Par ailleurs, chez l’enfant la mise en commun des différents sens est essentielle pour s’approprier une image globale du monde extérieur mais aussi de son corps. Cependant, les autistes n’ont pas la possibilité de faire ce lien. En effet, ils présentent un défaut de co- modalisation, c’est-à-dire de coordination entre les différents flux sensoriels, ce qui rend la

prise en compte totale d’un objet ou de leur propre corps impossible. Ce défaut de co- modalisation entraîne une altération dans le développement de la pensée, de l’action et des représentations qui soutiennent l’activité psychique et l’interaction avec cet objet total.

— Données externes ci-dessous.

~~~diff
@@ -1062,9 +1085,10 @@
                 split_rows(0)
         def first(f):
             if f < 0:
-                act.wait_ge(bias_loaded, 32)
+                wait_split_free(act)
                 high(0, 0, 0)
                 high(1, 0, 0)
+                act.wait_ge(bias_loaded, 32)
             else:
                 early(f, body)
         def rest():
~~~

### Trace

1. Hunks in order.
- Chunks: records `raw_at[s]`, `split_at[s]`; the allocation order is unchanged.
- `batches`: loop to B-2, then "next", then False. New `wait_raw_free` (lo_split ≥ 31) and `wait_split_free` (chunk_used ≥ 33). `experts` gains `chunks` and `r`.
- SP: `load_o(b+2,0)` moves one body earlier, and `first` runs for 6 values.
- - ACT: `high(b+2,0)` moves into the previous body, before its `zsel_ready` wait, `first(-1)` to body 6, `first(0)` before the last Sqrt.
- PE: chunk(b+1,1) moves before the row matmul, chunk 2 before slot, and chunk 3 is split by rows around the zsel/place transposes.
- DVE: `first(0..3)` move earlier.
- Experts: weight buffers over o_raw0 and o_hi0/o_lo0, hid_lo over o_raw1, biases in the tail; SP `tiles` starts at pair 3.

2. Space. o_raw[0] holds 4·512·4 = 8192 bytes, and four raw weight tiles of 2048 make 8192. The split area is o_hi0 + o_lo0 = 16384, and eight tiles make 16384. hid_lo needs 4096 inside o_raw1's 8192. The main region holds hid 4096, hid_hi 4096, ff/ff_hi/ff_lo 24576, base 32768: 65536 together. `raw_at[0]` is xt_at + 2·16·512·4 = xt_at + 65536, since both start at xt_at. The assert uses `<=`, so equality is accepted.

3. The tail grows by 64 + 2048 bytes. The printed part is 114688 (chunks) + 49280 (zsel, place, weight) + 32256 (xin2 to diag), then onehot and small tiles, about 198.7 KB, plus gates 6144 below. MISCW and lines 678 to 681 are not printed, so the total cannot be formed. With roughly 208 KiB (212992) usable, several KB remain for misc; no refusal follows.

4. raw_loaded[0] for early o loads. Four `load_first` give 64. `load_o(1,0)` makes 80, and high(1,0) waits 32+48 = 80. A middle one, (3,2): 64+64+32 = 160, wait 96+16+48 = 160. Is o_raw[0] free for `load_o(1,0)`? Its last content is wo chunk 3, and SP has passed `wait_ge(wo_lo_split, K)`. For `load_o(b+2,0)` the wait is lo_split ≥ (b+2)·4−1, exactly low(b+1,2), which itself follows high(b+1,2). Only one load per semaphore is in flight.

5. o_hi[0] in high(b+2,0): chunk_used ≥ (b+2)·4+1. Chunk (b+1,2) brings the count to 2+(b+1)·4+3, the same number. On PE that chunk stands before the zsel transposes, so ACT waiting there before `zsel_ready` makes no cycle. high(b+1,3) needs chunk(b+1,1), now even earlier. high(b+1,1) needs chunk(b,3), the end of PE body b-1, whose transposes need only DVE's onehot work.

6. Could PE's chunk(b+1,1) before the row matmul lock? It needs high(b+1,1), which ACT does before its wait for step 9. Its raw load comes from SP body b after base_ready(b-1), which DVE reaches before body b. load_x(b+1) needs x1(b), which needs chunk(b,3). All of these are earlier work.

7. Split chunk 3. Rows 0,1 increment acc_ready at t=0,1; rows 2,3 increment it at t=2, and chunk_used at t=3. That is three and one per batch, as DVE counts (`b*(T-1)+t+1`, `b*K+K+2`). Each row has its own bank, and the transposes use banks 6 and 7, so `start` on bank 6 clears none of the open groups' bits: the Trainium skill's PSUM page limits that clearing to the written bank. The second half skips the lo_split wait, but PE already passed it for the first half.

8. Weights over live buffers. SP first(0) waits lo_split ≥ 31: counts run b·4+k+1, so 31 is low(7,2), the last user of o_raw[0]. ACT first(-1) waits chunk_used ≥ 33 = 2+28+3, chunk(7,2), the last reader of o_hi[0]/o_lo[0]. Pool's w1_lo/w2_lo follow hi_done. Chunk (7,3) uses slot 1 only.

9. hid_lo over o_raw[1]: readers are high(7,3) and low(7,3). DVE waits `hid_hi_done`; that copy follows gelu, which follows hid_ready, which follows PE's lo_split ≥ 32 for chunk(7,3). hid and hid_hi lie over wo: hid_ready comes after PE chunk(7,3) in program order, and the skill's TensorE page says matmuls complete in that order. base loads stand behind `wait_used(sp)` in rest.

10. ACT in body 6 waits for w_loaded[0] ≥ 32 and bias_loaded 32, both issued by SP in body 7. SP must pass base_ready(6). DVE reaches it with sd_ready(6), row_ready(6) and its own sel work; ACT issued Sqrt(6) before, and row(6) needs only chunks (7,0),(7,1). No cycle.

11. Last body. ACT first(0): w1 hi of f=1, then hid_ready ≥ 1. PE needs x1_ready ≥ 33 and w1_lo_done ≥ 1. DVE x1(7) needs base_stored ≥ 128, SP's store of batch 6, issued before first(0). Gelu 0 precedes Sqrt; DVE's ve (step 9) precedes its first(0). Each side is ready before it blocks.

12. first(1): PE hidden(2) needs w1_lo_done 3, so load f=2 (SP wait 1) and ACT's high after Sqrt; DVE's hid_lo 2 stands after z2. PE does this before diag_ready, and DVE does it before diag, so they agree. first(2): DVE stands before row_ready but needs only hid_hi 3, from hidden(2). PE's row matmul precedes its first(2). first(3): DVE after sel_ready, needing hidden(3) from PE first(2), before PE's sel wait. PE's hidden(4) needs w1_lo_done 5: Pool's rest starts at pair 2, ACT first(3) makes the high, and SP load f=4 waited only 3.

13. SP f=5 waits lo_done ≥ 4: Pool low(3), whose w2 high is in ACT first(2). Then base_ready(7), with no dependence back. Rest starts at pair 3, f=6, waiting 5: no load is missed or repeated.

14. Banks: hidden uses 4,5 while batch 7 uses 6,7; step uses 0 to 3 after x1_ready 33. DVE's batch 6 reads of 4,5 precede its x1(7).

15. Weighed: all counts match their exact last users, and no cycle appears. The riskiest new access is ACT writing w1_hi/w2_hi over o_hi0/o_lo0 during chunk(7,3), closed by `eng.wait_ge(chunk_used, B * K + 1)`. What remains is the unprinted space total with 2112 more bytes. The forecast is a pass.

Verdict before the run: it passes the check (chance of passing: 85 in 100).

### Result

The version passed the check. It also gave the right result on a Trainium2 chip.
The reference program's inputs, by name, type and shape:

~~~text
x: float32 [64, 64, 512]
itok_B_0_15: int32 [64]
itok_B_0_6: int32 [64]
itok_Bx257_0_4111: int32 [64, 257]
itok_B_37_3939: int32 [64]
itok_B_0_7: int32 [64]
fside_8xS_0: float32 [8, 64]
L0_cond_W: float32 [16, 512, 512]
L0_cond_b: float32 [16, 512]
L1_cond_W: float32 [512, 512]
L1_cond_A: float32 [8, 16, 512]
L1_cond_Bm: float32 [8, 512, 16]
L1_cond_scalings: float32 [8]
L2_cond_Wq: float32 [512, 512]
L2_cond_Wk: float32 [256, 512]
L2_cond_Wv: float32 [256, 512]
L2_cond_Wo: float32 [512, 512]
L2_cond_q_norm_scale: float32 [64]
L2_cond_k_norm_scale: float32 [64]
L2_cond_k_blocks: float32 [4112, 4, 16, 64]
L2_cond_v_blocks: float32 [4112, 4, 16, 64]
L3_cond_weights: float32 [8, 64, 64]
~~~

La psychomotricienne passe le vibreur sur la jambe de Thomas qui est assis dans une poussette pour être bien contenu. Tant qu’il ne voit pas l’action, le petit garçon ne prend pas conscience de ce qu’il se passe et semble complètement ignorer les sensations. C’est seulement lorsque nous l’étayons, grâce à l’ajout de canaux sensoriels tels que la vue (il s’agit de l’aider à poser son regard sur ses jambes), qu’il semble éprouver quelque chose.

Comme on l’a précisé auparavant, l’enfant autiste ne montre pas de capacité d’habituation et d’anticipation aux stimulations sensorielles. De ce fait, les décharges toniques et réactions émotionnelles restent déstructurantes et débordantes pour lui. Il vit alors l’expérience d’un corps non investi, déstructuré et fragile.


[40] On peut faire le lien avec ce que D. MELTZER nomme démantèlement. Ces

enfants éprouvent des difficultés à effectuer une synthèse des différentes sensations : elles sont juxtaposées entre elles, sans aucun lien, ce qui entrave de manière significative la façon dont ils perçoivent le monde et dont ils se perçoivent eux-mêmes. Selon cet auteur, ce démantèlement signe une incohérence entre les différentes modalités sensorielles et par conséquent, les différentes parties de la personnalité de l’enfant.

« La sensorialité n’est ici, dans le syndrome autistique, aucunement l’habituel lien au monde, aux objets et aux autres, un lien vecteur d’une psychisation permanent et d’un travail d’appropriation représentationnelle et affective à travers les éprouvés d'un sujet, mais plutôt l’exact opposé d’un mouvement anti-psychique et « évitant » par rapport au monde dans ce que l’on peut appeler une perversion psychomotrice (et un ratage) de ce surinvestissement sensori-moteur. » F. JOLY [41, p.46]

L’enfant autiste ne parvient pas à trouver un appui essentiel dans l’environnement pour éprouver et construire son identité, à l’inverse ce monde est envahissant et limite son développement psychique.